**Task requirements**
Although the data below holds other lines too, output only those from the line with "- sync: the" up to and including the line with "- gpsimd setup: a", exactly as they appear.

**Supplied information**
────
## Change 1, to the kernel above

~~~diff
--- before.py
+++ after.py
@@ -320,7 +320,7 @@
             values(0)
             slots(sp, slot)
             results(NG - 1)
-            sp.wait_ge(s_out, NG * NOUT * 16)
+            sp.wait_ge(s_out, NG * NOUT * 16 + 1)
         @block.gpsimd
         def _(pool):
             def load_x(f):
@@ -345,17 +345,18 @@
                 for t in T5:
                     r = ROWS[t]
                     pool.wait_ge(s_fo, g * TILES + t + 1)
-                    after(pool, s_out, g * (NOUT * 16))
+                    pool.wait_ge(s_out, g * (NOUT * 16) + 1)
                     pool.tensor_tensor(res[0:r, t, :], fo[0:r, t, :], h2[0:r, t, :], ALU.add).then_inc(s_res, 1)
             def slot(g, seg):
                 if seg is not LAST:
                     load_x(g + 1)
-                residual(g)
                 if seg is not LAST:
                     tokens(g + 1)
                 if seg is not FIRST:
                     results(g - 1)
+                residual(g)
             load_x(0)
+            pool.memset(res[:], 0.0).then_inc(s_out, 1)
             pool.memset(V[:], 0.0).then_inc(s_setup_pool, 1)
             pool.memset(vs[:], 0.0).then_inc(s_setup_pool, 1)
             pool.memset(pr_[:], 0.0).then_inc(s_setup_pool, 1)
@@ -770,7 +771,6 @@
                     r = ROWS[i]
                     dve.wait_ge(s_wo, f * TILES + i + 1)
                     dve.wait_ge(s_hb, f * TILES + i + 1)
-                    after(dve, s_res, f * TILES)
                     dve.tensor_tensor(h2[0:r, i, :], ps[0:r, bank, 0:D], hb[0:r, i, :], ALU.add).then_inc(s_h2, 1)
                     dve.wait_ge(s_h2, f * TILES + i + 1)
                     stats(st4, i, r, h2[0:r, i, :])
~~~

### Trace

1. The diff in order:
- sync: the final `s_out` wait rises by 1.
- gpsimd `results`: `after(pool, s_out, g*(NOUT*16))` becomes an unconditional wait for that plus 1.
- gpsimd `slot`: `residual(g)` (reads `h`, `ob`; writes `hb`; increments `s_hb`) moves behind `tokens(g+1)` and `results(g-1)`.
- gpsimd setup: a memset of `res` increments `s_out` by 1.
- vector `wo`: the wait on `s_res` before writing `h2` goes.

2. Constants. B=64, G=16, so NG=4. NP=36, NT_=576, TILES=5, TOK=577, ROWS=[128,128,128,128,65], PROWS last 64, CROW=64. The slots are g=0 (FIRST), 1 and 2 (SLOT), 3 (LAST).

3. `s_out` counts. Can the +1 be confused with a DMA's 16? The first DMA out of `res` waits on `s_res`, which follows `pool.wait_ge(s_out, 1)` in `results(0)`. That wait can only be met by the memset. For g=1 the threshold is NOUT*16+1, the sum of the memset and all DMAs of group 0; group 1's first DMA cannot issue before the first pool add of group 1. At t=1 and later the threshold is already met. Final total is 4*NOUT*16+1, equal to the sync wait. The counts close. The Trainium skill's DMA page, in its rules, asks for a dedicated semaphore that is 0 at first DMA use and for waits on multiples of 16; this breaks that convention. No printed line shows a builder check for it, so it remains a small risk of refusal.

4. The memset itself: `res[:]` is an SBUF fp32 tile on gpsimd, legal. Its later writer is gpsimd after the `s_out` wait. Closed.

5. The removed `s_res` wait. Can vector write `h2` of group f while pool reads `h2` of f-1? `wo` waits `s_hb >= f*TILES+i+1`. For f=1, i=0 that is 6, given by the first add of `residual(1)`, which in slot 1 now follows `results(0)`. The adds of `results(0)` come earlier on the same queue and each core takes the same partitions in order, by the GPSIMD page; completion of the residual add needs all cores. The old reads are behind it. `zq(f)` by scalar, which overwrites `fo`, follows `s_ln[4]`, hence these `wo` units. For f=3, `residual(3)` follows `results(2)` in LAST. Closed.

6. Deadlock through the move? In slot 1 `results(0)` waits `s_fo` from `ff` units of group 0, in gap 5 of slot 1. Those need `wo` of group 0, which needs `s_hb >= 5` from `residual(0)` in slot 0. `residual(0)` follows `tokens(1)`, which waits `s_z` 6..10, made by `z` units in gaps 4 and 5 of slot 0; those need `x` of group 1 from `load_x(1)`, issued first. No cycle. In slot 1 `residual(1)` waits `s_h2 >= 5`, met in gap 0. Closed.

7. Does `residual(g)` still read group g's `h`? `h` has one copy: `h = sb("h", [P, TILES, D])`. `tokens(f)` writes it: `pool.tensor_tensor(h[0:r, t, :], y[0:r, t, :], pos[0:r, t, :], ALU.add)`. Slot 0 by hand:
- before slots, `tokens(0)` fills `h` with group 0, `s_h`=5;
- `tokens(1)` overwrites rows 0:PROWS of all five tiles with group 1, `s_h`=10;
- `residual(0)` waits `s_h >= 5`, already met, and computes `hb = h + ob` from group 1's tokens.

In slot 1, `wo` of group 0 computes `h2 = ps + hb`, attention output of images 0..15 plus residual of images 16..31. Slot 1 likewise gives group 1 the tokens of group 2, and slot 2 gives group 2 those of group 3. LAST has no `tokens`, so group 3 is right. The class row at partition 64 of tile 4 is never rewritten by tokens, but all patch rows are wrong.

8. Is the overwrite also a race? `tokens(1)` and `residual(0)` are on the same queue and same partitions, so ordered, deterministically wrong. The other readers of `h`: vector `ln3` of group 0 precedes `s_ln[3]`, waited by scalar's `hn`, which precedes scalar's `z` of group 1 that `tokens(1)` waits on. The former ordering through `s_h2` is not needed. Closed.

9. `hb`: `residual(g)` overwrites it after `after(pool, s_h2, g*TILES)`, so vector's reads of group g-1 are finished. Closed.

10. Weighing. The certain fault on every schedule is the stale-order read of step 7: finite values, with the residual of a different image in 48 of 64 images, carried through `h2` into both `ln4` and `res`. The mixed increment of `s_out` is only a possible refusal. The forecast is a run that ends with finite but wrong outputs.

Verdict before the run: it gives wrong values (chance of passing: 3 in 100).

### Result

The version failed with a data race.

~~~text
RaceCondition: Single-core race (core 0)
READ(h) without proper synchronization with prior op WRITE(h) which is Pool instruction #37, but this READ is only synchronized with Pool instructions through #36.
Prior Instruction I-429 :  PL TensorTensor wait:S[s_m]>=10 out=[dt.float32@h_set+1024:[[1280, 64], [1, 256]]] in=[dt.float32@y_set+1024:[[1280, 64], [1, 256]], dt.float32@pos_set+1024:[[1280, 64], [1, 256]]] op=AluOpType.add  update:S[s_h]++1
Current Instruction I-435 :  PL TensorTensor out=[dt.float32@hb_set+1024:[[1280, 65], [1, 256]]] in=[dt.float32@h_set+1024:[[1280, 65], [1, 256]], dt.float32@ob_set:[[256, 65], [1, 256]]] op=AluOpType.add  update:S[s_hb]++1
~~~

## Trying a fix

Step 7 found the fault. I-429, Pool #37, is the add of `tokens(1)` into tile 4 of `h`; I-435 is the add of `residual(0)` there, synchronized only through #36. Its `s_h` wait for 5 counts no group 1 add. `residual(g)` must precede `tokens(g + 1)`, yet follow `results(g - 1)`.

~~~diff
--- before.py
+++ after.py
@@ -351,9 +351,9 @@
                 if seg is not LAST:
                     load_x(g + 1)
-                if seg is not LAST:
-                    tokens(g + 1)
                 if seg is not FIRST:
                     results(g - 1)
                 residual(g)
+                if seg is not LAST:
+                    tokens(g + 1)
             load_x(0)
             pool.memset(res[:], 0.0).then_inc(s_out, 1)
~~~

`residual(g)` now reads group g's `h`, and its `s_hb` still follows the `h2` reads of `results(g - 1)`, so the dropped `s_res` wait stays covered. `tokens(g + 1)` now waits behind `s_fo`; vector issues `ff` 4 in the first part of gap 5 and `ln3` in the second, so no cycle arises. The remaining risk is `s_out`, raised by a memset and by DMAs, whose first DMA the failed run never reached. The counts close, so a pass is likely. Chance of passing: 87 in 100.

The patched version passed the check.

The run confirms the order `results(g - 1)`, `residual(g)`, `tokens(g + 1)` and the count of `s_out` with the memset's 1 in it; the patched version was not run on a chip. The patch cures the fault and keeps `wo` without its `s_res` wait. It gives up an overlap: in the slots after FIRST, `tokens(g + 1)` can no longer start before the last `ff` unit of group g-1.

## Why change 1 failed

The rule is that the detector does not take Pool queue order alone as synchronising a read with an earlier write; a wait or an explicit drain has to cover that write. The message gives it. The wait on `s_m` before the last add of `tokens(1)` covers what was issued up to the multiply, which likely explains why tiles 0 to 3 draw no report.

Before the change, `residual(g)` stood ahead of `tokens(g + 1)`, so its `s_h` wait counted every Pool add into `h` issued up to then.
────
**Answer area**
- sync: the final `s_out` wait rises by 1.
- gpsimd `results`: `after(pool, s_out, g*(NOUT*16))` becomes an unconditional wait for that plus 1.
- gpsimd `slot`: `residual(g)` (reads `h`, `ob`; writes `hb`; increments `s_hb`) moves behind `tokens(g+1)` and `results(g-1)`.
- gpsimd setup: a memset of `res` increments `s_out` by 1.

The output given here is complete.